Scientific classification
- Kingdom: Plantae
- Clade: Tracheophytes
- Clade: Angiosperms
- Clade: Eudicots
- Order: Dilleniales
- Family: Dilleniaceae
- Genus: Hibbertia
- Species: H. argentea
- Binomial name: Hibbertia argentea Steud.

= Hibbertia argentea =

- Genus: Hibbertia
- Species: argentea
- Authority: Steud.
- Conservation status: P3

Species of flowering plant

Hibbertia argentea, commonly known as silver leaved guinea flower, is a species of flowering plant in the family Dilleniaceae and is endemic to Western Australia. It is an erect shrub that typically grows to a height of 0.3–1.2 m and has yellow flowers from September to December. The species was first formally described in 1845 by Ernst Gottlieb von Steudel in Lehmann's Plantae Preissianae.
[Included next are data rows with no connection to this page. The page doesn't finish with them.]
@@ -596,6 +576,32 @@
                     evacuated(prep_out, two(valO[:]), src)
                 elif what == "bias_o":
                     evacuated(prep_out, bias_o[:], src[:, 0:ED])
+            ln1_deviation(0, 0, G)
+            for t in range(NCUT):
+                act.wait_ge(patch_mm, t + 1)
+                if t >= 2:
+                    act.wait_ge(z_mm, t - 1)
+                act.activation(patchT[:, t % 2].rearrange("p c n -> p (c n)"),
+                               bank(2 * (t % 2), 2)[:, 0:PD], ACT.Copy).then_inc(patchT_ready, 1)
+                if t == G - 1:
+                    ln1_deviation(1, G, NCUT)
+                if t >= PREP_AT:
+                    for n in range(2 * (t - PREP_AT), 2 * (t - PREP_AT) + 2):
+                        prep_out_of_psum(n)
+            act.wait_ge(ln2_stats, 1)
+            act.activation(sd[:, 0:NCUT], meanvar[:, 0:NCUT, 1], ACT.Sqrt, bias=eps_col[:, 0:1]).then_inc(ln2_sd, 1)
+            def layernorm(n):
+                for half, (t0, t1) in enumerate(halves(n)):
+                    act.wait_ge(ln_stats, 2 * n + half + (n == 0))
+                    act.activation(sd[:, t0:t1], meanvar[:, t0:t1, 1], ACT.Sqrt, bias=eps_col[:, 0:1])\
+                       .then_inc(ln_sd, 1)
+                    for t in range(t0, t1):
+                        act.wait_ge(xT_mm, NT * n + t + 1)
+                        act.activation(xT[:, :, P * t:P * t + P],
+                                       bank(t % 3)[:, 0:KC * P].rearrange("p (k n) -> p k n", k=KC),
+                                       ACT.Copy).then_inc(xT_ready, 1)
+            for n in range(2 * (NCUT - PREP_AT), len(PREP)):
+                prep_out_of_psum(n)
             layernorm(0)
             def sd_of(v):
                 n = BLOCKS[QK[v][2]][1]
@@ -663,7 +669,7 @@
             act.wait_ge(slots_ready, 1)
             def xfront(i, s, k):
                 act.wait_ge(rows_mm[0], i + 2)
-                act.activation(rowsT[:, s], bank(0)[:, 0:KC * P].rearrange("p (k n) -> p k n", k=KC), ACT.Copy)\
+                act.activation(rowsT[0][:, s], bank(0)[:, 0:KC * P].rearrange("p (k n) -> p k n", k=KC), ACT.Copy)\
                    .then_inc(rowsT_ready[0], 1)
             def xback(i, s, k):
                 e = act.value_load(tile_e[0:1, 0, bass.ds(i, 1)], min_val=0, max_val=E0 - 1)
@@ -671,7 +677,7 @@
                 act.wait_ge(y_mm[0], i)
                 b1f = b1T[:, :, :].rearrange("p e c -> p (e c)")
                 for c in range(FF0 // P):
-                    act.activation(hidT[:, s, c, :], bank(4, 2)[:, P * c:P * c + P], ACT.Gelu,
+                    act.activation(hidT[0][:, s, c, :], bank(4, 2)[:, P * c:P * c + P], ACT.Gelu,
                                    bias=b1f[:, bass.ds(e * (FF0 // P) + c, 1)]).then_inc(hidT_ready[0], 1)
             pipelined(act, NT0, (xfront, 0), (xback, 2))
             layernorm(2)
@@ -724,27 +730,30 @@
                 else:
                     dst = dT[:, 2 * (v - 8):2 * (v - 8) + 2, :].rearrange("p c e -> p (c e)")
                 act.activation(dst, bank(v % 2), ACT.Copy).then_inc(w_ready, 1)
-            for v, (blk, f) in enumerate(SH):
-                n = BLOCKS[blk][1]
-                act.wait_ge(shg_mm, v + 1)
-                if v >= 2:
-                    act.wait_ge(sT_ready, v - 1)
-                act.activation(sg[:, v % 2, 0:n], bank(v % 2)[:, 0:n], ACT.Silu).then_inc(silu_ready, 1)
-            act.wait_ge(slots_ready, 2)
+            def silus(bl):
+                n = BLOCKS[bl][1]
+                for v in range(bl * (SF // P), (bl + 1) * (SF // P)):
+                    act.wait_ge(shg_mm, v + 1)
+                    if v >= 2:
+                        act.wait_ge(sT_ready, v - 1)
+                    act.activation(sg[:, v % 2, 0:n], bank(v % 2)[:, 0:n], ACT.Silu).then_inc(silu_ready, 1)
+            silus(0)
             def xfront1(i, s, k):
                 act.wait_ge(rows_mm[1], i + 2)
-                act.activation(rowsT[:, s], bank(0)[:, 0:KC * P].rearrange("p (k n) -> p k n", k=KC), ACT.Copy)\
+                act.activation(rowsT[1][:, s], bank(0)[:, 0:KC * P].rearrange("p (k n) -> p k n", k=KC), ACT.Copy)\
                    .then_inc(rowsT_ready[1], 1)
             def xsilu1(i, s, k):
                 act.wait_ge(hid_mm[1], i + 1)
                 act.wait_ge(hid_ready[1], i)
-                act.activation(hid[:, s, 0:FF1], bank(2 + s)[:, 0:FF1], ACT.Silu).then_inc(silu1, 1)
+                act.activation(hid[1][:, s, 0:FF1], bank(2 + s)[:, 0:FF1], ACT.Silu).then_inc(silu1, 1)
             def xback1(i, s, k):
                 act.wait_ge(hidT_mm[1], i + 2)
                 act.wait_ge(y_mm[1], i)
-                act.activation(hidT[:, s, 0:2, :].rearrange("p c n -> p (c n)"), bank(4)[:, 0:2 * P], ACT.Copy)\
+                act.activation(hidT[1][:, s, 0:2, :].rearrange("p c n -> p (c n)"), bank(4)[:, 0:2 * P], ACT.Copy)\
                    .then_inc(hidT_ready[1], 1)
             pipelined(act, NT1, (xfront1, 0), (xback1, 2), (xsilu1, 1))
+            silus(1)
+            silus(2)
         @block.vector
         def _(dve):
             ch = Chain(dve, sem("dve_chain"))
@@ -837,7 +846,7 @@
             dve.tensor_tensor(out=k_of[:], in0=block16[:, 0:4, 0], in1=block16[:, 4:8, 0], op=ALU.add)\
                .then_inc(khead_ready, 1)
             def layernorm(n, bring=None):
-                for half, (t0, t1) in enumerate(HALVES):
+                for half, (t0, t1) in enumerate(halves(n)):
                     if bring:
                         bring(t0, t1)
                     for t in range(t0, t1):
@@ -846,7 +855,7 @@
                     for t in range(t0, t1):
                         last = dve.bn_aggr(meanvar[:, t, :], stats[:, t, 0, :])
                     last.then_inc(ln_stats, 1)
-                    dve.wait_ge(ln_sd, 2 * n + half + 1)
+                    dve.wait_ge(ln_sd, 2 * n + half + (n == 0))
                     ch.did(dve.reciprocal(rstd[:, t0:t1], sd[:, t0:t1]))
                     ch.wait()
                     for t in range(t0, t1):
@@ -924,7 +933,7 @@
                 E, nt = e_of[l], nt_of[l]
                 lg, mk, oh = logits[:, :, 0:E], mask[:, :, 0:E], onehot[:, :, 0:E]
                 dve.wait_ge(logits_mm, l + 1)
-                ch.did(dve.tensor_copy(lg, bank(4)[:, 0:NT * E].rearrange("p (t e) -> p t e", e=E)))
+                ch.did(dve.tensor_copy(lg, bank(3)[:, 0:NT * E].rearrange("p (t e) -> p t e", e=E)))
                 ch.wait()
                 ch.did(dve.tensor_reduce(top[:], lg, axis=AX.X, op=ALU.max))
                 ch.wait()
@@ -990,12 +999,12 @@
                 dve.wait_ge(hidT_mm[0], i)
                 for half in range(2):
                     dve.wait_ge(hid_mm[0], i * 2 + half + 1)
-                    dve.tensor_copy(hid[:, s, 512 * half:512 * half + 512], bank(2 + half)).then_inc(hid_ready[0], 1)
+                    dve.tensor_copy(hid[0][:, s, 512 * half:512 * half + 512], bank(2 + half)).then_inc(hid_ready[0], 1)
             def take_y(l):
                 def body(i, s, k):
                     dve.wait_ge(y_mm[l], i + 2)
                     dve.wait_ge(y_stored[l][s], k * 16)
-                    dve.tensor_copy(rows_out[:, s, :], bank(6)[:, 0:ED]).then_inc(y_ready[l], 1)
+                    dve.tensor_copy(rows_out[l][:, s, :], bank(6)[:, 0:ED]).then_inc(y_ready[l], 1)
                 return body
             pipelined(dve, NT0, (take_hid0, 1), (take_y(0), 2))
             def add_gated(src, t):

The specific epithet (argentea) means "silvery", referring to the colour of the leaves.

The species has a limited distribution through the Great Southern region of Western Australia between Cranbrook in the north, Gnowangerup in the east, and Albany in the south and west. It is found on granite hills and rocky outcrops growing in clay-sand or rocky loam soils.

Hibbertia argentea is classified as "Priority Three" by the Government of Western Australia Department of Parks and Wildlife meaning that it is poorly known and known from only a few locations but is not under imminent threat.